И когда она благодарила его за комплимент, изобразить особую стеснительность у нее не получилось — она знала, что действительно хорошо выглядит. На ней было новое платье, причем такое, про которые говорят: «Ах, ты в нем совершенно преобразилась!» — прическа была точно какая надо, а желание услышать оценку собственных работ, вполне возможно, придавало выражению ее лица и глаз определенное сияние.
Она расставила все четыре картины вдоль стены рядом с барабанной установкой, и Том по очереди присел перед каждой из них, чтобы внимательно рассмотреть. Делал он это очень неспешно, и она начала уже подозревать: он просто тянет время, пытаясь сообразить, что можно сказать.
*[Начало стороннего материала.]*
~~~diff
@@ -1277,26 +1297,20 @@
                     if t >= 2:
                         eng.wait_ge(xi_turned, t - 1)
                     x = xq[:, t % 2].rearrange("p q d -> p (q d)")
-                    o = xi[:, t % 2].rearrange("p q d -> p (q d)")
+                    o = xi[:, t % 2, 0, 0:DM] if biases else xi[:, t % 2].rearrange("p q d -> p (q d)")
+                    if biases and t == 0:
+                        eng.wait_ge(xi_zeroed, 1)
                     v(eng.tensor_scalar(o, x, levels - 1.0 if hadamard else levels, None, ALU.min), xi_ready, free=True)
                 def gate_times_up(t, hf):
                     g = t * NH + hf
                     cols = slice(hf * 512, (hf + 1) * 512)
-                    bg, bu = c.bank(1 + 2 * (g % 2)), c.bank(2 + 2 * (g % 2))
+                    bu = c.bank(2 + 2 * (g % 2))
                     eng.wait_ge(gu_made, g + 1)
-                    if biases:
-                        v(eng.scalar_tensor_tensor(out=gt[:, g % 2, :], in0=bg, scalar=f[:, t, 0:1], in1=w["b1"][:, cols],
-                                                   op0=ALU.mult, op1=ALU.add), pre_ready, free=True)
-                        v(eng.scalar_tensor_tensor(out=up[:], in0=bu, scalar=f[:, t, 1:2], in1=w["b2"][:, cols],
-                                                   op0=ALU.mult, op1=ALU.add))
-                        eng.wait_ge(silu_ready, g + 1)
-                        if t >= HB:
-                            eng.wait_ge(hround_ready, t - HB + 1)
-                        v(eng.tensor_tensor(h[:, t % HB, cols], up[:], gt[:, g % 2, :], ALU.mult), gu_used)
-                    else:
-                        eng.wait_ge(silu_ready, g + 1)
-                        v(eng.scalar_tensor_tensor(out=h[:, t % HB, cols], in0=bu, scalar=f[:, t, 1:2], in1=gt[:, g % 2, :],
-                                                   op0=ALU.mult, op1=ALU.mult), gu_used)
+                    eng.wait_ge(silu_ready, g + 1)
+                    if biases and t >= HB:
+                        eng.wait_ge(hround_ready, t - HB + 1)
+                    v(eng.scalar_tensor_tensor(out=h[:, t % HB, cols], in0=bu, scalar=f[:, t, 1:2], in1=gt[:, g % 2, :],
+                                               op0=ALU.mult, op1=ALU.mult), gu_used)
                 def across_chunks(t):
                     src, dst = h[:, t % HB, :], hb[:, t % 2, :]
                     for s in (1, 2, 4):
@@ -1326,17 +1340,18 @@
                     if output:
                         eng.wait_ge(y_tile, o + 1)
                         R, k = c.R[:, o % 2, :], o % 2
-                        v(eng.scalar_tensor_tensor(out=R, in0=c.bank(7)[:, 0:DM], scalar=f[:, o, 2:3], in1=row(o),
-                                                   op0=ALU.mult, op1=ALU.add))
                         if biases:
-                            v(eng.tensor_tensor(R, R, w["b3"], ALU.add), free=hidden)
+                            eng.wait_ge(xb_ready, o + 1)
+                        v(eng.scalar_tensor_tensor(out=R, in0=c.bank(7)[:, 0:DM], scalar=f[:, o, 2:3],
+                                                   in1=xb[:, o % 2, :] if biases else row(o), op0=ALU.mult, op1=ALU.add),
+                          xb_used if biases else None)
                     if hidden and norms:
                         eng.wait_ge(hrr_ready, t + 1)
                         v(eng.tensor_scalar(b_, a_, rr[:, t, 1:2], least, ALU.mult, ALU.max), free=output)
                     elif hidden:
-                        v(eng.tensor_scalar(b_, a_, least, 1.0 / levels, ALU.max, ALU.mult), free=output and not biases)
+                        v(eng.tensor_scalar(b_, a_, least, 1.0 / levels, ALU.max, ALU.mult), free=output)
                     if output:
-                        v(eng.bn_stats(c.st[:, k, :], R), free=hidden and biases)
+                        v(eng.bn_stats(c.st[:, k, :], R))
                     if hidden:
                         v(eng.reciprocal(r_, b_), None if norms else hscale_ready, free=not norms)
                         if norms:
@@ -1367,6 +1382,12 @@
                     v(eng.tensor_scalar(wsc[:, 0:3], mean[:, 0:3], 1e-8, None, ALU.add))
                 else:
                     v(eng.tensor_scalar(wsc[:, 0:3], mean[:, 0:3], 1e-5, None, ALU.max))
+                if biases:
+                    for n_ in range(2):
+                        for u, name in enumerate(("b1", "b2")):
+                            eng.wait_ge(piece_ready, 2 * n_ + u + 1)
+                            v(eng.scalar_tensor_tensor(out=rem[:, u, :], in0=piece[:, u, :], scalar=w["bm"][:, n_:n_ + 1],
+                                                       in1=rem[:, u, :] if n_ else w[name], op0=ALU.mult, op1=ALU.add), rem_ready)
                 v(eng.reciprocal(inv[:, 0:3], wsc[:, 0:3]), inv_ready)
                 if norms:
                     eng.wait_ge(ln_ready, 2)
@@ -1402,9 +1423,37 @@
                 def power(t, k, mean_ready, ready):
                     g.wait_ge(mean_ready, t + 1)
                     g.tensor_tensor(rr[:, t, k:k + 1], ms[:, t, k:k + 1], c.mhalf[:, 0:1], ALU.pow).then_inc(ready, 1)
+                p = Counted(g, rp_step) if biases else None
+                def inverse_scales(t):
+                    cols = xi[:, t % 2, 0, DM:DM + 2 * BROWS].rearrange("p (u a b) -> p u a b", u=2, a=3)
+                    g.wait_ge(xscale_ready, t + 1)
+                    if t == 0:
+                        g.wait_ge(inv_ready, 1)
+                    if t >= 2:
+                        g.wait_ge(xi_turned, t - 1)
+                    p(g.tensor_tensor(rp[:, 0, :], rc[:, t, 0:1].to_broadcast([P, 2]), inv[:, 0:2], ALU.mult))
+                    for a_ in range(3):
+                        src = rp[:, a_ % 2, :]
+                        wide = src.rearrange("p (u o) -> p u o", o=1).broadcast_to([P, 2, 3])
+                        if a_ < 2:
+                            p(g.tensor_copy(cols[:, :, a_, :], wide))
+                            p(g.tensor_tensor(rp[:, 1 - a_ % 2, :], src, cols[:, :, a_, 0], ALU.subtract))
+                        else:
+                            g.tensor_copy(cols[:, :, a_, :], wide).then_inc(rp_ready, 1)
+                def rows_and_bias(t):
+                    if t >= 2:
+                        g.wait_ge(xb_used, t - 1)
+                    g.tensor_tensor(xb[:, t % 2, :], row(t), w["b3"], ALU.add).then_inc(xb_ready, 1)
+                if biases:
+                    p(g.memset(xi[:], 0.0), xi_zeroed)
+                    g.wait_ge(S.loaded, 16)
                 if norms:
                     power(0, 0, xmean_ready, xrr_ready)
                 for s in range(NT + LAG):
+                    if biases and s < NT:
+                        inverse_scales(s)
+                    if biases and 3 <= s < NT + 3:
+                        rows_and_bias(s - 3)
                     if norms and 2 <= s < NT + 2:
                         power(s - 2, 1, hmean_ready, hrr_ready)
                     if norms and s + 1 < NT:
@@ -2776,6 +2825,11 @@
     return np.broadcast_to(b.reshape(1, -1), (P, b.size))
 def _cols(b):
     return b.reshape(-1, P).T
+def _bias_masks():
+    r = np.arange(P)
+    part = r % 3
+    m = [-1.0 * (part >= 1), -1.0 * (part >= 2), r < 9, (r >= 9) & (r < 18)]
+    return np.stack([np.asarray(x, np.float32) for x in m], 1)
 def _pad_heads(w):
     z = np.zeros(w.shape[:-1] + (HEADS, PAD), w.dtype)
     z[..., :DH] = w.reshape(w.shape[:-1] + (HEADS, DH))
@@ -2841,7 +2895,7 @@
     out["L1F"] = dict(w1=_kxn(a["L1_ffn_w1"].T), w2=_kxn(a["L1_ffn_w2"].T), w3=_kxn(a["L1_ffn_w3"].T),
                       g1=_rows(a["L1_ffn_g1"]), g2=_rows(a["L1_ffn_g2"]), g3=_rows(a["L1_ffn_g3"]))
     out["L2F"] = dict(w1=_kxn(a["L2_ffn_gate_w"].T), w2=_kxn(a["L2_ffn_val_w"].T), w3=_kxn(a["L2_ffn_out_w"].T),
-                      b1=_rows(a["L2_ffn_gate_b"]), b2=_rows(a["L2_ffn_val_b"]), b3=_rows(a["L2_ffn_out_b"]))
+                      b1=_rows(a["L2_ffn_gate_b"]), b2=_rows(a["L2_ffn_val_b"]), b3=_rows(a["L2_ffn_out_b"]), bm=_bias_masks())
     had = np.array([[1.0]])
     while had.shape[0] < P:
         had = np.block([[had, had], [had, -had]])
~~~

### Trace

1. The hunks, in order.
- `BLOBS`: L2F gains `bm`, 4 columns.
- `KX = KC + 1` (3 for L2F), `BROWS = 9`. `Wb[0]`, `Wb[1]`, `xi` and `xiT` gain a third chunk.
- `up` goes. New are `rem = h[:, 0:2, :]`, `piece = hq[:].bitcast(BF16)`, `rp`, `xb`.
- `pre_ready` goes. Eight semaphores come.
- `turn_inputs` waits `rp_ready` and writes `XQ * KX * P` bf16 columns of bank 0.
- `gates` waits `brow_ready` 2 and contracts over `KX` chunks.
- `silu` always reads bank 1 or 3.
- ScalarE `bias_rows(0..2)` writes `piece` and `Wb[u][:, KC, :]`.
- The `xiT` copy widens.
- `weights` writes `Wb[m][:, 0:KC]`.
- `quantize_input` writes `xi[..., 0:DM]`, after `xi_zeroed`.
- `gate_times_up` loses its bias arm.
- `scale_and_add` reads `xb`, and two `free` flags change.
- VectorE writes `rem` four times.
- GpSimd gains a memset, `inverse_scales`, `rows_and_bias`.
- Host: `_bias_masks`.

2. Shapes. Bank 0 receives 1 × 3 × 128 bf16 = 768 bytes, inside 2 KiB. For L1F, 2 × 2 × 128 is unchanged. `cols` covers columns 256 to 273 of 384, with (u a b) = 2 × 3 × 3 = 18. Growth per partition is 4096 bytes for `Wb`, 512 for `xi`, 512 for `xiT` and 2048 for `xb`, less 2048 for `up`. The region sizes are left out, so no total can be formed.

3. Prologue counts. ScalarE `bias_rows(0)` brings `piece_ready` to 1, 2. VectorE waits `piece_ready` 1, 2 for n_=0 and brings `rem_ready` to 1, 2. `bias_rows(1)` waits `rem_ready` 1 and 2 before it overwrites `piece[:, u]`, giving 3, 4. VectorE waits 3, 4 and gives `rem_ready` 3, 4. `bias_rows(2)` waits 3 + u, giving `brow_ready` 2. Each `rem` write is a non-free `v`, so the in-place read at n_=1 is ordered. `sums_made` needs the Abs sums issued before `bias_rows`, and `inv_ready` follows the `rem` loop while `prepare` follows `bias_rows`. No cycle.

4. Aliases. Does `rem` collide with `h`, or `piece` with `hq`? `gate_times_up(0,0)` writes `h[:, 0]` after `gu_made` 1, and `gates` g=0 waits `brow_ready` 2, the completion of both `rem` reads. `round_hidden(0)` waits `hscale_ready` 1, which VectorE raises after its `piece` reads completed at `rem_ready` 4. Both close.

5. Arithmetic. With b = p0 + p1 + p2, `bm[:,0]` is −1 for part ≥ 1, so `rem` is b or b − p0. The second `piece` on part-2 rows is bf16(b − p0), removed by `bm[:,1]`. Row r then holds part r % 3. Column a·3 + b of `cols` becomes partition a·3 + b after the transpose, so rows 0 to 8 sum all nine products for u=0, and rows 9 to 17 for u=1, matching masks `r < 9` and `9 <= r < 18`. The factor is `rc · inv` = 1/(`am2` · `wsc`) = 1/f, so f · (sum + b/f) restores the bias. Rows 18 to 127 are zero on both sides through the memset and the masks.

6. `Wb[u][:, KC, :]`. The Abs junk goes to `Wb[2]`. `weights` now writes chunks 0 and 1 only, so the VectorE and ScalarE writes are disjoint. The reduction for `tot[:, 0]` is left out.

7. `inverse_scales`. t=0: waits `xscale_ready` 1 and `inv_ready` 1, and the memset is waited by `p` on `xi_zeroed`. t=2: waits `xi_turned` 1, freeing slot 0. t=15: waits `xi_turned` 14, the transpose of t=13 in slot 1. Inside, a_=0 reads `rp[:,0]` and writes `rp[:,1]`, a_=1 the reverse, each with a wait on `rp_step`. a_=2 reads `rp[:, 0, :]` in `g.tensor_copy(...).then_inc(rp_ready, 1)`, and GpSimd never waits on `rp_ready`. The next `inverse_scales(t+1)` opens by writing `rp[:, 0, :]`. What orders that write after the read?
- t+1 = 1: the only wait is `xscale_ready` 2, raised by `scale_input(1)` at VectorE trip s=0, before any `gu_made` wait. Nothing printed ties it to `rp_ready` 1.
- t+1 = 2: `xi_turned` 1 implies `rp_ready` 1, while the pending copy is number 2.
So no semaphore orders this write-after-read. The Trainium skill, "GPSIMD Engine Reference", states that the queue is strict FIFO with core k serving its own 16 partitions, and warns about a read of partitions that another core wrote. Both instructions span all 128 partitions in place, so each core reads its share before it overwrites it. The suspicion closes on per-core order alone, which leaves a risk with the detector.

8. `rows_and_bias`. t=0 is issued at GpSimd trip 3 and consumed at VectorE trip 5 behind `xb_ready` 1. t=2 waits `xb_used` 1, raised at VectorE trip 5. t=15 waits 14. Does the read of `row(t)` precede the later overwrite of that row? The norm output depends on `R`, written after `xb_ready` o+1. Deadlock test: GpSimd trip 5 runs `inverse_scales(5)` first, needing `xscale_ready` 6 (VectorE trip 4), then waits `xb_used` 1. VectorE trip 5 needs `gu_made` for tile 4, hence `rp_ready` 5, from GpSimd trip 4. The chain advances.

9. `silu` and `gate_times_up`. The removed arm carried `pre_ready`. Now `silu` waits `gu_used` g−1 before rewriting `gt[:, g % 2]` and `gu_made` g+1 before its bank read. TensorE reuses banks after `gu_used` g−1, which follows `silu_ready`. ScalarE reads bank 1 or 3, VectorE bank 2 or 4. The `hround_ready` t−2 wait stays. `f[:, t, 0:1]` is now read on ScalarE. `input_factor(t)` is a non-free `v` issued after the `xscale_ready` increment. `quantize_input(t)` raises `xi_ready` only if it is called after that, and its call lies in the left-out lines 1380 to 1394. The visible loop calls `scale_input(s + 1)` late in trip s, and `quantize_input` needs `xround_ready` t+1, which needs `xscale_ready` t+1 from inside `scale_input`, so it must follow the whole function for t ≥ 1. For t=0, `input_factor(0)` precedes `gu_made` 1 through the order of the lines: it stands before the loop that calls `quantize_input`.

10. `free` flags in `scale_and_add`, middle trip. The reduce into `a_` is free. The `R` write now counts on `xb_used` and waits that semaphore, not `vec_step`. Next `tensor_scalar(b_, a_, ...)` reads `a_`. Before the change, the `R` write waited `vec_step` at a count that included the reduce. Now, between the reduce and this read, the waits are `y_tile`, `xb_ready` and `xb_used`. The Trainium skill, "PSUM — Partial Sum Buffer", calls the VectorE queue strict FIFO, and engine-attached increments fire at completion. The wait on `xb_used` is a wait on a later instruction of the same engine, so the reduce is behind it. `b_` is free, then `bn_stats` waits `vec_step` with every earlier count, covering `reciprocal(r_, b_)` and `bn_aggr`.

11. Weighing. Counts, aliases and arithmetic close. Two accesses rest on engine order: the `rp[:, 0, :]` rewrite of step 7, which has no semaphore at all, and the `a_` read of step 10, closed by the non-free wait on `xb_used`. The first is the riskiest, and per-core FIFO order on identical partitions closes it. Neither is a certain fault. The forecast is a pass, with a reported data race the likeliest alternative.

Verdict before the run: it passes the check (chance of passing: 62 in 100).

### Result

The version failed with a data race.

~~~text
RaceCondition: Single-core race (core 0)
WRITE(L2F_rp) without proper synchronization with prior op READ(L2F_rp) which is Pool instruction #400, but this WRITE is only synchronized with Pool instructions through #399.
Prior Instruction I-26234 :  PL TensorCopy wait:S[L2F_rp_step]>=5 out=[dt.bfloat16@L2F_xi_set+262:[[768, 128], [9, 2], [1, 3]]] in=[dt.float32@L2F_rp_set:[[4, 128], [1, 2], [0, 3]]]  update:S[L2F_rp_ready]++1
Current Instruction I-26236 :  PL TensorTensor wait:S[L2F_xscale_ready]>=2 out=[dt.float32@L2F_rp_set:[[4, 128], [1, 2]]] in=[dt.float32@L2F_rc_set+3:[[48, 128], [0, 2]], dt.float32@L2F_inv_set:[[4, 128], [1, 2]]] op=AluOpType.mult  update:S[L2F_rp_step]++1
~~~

— Ну да, — проговорил он наконец и провел своей выразительной рукой вдоль изогнутой линии на картине, которую она считала своей лучшей. — Ну да, вот это очень симпатично сделано. Да и вообще вся эта часть симпатичная; и вот эта тоже. И еще вот здесь, на этой картине, очень удачная композиция. И цвета тоже удачные.
Потом он встал, и она знала, что, если у нее не будет вопросов, разговор на этом закончится.
— Ну да, Том, — сказала она, — я понимаю, что эти картины вряд ли тебя покорили, но можешь ты мне сказать, как ты в общем их оцениваешь? Не кажутся они тебе каким-то капустником в Дикси?
— Не кажутся ли они мне чем?
— Ну, это просто такое выражение. Я хотела спросить, не кажутся ли они тебе совсем уж любительскими?
Он отступил от нее и с видом одновременно раздраженным и сочувственным засунул обе руки в боковые карманы своей десантной куртки.
— Ну, Люси, — проговорил он, — что я могу сказать. Конечно, они любительские, дорогая, но это потому, что ты и сама любительница. Нельзя же требовать от человека профессиональной работы после нескольких месяцев в Лиге; в общем, никто от тебя этого и не ждет.
— Какие несколько месяцев, Том? — сказала она. — Я хожу туда уже почти три года.
— Можно мне глянуть? — крикнула с кухни Пэт Нельсон и тут же вошла в студию, вытирая руки о посудное полотенце.
Она глянула на картины, потом добросовестно, не торопясь рассмотрела каждую и в конечном счете сообщила Люси, что они впечатляют.